So it’s possible to upgrade a roster through free agency — when done right. Let’s look at what will be atop Belichick’s list heading into the new league year.
How healthy is the Patriots’ salary cap situation?
New England will have $32 million in salary cap space for 2023, according to Over The Cap. That gives the Patriots the seventh-most cap space in the NFL. It pales in comparison to teams like the Bears ($98 million) and even the Falcons ($66 million). But the Patriots have buying power this offseason. They can be contenders to retain their own free agents while also looking for upgrades at just about any position.
Who are the top pending free agents for New England?
Receiver Jakobi Meyers: The slot receiver has made massive strides in his first few seasons in the NFL, ultimately leading New England in receiving yards over the past two seasons. Once an undrafted free agent, Meyers developed into a rotational slot receiver — and then a starting slot receiver. When his scouting report clearly stated that he was not a red-zone threat, he developed his game there and finished the 2022 season with six of the team’s 19 receiving touchdowns. That’s a whopping 32%. Translation: This guy is about to get paid! I’m thinking he’ll make somewhere just south of $15 million per year. And I can’t see the Patriots matching an offer that high.
Safety Devin McCourty: McCourty did another media tour this offseason and seems to be building his résumé to eventually move into broadcasting. So the question will be how much money he’ll get to stay with the Patriots — and how much money he’ll get in the media industry. I think New England can and should coax him back with a lucrative one-year deal.
Cornerback Jonathan Jones: Jones displayed surprising versatility, stepping away from the slot spot and into an outside cornerback role for the first time this season — even though he’s 29 years old. You don’t see that often. Slot cornerbacks typically stay there for their whole career. Jones’ play on the outside was impressive. It’s easy to imagine that the Patriots value him more than other teams, given his success on special teams and in multiple roles on the defense. But New England also has drafted slot cornerback Marcus Jones and outside cornerback Jack Jones. It’ll be interesting to see if the Patriots ultimately look to the youngsters in 2023 and let Jon Jones sign elsewhere.

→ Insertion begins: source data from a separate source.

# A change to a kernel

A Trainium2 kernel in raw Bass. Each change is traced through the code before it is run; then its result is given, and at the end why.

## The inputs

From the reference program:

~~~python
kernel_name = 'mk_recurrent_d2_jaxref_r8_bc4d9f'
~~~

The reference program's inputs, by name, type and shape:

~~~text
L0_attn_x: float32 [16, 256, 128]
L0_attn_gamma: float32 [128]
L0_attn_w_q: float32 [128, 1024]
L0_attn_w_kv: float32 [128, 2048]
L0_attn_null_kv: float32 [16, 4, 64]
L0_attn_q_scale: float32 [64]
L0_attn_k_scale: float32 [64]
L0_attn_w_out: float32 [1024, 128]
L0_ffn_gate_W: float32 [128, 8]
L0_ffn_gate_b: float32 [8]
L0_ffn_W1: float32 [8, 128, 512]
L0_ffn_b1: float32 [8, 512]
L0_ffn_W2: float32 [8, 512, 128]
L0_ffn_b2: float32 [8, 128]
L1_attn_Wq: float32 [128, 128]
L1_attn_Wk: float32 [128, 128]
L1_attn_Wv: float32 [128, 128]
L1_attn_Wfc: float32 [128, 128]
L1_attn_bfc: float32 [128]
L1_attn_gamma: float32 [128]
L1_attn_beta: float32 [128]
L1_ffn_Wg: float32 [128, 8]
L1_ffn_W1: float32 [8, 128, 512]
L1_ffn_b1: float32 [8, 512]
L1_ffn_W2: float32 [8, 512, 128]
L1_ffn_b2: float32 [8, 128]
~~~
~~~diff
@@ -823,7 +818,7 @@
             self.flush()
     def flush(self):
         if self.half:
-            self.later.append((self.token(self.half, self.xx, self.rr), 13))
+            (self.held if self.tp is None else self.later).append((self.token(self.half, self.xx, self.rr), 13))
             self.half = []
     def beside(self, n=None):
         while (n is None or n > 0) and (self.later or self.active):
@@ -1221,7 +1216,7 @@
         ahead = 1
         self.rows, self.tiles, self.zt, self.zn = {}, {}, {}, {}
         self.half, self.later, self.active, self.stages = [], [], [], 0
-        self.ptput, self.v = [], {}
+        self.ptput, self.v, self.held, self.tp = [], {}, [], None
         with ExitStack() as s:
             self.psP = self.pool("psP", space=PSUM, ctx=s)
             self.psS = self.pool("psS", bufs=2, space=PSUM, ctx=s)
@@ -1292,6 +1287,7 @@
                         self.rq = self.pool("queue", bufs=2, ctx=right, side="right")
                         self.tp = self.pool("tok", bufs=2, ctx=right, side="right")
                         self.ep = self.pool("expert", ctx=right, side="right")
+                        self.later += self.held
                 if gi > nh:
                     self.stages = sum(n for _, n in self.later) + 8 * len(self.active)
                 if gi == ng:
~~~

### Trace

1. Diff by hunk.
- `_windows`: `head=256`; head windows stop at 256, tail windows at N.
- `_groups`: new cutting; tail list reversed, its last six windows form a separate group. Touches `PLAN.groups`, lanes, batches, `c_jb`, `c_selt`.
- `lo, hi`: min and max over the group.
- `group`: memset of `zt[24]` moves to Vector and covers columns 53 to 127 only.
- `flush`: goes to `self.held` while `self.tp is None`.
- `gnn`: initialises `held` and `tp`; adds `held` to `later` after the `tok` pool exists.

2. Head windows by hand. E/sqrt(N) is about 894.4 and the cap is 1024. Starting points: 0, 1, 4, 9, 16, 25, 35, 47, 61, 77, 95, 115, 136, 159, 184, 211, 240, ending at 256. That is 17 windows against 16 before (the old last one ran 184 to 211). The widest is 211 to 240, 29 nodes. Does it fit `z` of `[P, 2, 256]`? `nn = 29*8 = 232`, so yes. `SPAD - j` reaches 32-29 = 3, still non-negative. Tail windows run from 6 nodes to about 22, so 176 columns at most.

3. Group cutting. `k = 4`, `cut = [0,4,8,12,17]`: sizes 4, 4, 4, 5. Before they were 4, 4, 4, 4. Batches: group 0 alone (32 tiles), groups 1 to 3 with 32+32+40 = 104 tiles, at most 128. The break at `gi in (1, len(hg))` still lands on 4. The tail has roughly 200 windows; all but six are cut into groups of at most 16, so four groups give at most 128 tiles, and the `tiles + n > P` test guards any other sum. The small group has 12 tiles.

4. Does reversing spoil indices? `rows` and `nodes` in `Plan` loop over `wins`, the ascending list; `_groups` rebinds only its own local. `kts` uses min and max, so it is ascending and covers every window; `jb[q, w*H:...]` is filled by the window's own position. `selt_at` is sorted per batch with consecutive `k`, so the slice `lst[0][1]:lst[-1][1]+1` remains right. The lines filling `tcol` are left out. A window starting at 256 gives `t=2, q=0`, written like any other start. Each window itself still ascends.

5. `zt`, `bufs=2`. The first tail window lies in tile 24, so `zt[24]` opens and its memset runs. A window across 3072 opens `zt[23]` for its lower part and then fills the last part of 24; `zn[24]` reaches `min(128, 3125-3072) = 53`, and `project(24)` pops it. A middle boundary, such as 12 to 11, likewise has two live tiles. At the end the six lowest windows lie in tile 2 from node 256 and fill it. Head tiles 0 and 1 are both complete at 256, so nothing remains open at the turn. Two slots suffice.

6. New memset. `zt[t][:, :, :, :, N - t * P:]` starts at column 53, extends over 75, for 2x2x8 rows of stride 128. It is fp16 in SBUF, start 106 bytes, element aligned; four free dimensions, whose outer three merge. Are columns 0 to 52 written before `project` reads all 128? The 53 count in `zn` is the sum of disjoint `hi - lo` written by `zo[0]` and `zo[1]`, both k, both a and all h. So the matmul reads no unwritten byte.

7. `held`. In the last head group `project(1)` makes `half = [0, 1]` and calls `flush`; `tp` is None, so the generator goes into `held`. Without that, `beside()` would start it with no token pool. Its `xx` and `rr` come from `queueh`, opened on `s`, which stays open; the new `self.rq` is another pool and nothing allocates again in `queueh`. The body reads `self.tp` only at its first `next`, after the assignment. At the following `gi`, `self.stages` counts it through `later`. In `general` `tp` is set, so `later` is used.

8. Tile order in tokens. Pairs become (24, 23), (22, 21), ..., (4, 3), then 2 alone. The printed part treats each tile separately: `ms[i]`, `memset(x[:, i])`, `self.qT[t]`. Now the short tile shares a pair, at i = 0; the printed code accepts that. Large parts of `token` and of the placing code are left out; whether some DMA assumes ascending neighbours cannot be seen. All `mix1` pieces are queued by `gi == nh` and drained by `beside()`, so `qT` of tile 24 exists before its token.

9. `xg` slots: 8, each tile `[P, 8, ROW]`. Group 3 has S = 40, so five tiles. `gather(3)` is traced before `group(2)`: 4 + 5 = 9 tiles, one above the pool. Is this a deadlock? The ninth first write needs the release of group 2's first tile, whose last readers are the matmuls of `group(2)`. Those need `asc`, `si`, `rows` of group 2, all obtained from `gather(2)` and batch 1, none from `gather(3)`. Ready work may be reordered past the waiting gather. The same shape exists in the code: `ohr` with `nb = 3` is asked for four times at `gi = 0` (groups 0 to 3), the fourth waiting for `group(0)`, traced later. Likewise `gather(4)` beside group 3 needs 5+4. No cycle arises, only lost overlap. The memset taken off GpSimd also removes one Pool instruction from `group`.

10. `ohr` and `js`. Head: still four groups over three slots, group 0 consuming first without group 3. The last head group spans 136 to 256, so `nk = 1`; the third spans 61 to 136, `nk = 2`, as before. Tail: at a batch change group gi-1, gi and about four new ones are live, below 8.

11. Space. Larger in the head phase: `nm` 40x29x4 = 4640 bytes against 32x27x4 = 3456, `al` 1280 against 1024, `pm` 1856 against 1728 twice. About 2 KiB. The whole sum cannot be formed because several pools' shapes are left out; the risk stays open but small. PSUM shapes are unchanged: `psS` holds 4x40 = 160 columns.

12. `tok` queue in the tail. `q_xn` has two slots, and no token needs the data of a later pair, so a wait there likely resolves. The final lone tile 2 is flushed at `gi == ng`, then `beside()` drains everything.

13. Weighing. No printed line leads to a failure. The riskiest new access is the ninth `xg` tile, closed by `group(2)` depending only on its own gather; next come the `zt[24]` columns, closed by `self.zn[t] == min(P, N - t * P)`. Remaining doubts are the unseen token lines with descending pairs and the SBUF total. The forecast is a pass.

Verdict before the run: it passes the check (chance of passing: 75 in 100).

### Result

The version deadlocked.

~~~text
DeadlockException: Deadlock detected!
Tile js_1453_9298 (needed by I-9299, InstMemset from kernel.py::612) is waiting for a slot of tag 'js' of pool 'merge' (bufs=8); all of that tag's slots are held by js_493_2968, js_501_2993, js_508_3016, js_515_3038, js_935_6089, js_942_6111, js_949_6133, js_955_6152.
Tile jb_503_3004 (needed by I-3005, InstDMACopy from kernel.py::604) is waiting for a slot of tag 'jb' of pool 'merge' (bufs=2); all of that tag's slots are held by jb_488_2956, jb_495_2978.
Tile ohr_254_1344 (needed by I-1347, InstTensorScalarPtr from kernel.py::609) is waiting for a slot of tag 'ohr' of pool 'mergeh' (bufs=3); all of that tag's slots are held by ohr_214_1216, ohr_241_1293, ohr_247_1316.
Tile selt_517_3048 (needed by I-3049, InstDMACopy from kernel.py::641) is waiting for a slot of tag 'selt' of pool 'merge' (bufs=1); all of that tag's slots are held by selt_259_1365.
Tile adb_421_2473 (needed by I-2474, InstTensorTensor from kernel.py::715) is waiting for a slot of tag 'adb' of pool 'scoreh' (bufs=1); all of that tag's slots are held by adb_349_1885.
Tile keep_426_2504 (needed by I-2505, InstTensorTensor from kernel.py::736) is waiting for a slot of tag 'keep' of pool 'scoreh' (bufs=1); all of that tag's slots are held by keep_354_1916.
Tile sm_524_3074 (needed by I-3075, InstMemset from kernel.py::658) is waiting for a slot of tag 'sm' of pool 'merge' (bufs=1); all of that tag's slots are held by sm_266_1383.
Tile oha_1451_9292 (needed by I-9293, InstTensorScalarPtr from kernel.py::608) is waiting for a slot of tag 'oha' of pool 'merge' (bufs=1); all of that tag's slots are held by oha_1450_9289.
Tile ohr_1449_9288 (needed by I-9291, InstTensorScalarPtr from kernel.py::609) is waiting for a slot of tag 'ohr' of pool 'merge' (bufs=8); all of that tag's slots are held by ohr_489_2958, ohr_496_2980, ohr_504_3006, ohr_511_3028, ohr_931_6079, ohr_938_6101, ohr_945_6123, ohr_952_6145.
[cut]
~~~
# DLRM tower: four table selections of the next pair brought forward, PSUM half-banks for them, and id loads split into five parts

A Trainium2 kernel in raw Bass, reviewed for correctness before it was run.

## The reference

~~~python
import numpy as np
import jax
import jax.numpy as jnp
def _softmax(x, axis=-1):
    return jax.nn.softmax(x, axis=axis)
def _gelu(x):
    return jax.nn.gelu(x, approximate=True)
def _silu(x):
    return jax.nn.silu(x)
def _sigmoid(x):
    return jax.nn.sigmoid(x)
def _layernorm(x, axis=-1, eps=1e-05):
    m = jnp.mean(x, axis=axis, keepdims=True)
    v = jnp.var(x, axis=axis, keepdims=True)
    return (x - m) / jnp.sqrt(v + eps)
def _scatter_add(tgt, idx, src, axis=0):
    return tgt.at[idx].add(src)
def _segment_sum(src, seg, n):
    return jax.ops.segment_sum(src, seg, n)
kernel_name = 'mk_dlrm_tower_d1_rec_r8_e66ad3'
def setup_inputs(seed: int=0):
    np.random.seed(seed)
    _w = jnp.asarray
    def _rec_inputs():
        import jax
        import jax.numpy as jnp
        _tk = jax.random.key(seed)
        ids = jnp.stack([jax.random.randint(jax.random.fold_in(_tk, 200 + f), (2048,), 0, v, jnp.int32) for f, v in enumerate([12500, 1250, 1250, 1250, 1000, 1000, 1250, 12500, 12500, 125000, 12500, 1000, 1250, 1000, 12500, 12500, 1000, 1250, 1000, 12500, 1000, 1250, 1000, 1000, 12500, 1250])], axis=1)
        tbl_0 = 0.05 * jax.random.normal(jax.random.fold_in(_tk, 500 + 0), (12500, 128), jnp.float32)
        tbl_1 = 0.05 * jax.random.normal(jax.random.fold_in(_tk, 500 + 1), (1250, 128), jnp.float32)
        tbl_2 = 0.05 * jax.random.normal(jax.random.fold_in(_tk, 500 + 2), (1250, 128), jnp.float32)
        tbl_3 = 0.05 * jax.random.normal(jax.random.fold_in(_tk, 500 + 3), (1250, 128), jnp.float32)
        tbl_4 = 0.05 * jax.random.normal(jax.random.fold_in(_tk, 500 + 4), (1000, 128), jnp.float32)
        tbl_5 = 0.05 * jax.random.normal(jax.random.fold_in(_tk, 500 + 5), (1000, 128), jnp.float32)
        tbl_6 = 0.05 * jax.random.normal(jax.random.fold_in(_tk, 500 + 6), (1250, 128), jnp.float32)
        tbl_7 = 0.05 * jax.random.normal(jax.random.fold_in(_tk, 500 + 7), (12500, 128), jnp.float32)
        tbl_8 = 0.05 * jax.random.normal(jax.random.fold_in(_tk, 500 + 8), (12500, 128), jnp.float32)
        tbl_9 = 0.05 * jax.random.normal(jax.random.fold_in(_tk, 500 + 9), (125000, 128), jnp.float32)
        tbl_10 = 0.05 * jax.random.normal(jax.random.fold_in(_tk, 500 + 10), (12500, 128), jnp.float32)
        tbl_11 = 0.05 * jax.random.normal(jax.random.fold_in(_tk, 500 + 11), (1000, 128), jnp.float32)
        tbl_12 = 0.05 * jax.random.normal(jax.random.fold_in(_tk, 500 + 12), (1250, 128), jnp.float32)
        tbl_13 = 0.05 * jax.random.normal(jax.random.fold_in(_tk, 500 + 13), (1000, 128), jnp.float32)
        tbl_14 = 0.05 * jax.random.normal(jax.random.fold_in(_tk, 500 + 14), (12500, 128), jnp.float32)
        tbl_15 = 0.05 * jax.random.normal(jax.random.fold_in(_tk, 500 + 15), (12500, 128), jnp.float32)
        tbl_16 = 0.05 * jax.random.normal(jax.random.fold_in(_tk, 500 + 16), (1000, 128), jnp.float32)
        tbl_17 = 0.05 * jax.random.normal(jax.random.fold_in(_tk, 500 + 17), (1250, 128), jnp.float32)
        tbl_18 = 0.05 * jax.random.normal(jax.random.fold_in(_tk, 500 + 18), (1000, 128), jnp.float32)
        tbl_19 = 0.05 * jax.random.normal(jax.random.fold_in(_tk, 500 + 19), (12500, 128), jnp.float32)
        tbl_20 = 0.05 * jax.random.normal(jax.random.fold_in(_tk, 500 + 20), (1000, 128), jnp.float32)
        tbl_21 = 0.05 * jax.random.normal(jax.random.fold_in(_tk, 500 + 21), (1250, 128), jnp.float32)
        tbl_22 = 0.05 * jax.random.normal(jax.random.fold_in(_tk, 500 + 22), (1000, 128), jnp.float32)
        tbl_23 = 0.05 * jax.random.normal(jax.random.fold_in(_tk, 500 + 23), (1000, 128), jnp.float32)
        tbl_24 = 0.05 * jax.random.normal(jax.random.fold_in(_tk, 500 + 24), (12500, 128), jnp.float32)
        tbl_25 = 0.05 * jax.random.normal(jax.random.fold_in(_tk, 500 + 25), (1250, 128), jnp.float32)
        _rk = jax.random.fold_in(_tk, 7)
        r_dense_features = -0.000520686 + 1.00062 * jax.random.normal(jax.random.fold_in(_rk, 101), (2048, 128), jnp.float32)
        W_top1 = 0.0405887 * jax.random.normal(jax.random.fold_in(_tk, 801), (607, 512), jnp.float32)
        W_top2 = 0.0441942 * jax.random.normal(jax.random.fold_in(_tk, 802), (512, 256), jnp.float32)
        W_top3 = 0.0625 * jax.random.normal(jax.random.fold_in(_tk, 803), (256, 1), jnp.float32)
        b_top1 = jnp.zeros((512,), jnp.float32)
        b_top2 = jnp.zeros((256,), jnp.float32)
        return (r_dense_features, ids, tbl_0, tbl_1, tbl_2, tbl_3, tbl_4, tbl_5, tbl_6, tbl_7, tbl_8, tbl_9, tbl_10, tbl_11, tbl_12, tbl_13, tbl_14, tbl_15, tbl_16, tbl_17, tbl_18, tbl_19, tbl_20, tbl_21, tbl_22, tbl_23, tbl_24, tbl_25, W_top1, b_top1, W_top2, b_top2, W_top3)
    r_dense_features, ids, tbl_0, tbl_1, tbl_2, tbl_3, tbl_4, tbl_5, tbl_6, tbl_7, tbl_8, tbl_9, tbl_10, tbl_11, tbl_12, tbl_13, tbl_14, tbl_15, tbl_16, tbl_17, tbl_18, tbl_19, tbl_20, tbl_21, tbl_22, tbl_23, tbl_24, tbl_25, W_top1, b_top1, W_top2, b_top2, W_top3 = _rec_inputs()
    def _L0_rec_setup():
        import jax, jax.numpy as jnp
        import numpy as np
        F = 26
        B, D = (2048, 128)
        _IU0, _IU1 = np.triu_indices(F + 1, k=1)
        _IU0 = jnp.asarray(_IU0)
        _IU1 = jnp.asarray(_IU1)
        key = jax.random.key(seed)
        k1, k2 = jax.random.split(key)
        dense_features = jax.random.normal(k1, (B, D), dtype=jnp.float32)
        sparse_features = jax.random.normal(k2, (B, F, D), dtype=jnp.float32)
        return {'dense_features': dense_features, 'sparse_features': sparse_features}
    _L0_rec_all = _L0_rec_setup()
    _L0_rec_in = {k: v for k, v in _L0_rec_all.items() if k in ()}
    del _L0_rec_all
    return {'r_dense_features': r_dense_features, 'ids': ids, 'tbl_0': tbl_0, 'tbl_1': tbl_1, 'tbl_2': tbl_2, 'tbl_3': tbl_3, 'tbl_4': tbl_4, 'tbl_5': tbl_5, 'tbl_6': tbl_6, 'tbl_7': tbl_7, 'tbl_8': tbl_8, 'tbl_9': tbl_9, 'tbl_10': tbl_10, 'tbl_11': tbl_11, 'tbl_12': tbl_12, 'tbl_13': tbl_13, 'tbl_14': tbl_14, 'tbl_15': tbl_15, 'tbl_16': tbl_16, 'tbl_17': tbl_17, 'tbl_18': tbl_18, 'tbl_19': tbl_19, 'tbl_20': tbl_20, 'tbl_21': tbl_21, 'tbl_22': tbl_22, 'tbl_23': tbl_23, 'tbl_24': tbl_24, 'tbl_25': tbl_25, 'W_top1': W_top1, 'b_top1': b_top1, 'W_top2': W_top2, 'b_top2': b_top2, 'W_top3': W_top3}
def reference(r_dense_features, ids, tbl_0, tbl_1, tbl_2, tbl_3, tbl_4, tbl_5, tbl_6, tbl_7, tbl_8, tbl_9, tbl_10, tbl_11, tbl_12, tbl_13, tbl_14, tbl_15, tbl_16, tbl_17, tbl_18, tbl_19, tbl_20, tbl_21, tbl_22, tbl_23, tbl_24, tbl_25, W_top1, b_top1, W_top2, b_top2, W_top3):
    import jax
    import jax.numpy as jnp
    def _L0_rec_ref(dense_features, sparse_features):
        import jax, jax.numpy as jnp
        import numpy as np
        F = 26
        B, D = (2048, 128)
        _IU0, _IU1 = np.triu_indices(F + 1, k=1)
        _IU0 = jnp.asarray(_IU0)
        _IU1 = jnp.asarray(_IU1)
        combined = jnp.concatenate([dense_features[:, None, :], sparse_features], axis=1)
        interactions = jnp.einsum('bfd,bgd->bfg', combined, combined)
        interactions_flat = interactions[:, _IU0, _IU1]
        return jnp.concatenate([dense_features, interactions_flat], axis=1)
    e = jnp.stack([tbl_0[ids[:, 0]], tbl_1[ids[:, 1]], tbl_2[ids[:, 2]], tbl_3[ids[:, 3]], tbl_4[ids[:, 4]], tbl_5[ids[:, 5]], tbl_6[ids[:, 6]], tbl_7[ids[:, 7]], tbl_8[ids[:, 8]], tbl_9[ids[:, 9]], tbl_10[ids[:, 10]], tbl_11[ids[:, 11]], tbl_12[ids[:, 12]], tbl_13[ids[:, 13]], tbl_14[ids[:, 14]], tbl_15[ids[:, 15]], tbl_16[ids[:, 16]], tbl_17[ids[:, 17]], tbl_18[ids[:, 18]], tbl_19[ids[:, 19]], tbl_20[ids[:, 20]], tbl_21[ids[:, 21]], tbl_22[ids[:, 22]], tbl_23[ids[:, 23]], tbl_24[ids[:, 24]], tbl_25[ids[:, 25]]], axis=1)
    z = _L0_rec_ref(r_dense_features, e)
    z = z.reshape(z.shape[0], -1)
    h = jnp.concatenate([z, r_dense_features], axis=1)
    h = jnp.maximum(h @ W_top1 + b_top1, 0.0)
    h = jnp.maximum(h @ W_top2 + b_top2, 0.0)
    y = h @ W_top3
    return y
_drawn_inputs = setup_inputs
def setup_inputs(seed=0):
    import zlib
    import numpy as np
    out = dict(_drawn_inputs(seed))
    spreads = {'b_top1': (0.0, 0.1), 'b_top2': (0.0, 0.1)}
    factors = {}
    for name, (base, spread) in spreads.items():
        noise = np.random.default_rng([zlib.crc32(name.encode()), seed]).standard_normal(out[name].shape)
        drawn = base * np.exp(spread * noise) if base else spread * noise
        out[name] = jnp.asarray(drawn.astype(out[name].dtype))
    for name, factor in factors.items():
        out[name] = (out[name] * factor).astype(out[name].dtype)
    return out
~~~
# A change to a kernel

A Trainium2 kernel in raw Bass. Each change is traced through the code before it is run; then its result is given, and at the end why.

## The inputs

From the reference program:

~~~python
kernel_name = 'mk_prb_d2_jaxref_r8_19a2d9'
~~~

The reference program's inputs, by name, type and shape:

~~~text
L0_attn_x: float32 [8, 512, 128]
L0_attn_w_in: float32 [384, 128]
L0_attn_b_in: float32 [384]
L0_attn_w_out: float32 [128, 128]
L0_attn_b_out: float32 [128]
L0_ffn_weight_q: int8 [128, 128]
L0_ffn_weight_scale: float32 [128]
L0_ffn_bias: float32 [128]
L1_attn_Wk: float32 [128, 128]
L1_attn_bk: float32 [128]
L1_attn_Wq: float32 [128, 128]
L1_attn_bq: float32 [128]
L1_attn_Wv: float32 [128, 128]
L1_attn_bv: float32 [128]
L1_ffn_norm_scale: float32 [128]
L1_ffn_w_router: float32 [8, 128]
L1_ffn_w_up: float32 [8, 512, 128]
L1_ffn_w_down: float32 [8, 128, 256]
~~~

Who should the Patriots target in free agency?
Chiefs tackle Orlando Brown: Free agency will have a surplus of tackle options. And New England will need a tackle, with Isaiah Wynn almost definitely headed elsewhere. The Patriots might also want to move Trent Brown to the right side after an inconsistent year on the left side. So New England could help out Mac Jones with another hulking blindside blocker. Brown is the biggest name after Kansas City elected not to place the franchise tag on him. But the 49ers‘ Mike McGlinchey and the Falcons’ Kaleb McGary will also get big contracts this offseason. Would the Patriots spend big? Or would they draft high at tackle instead?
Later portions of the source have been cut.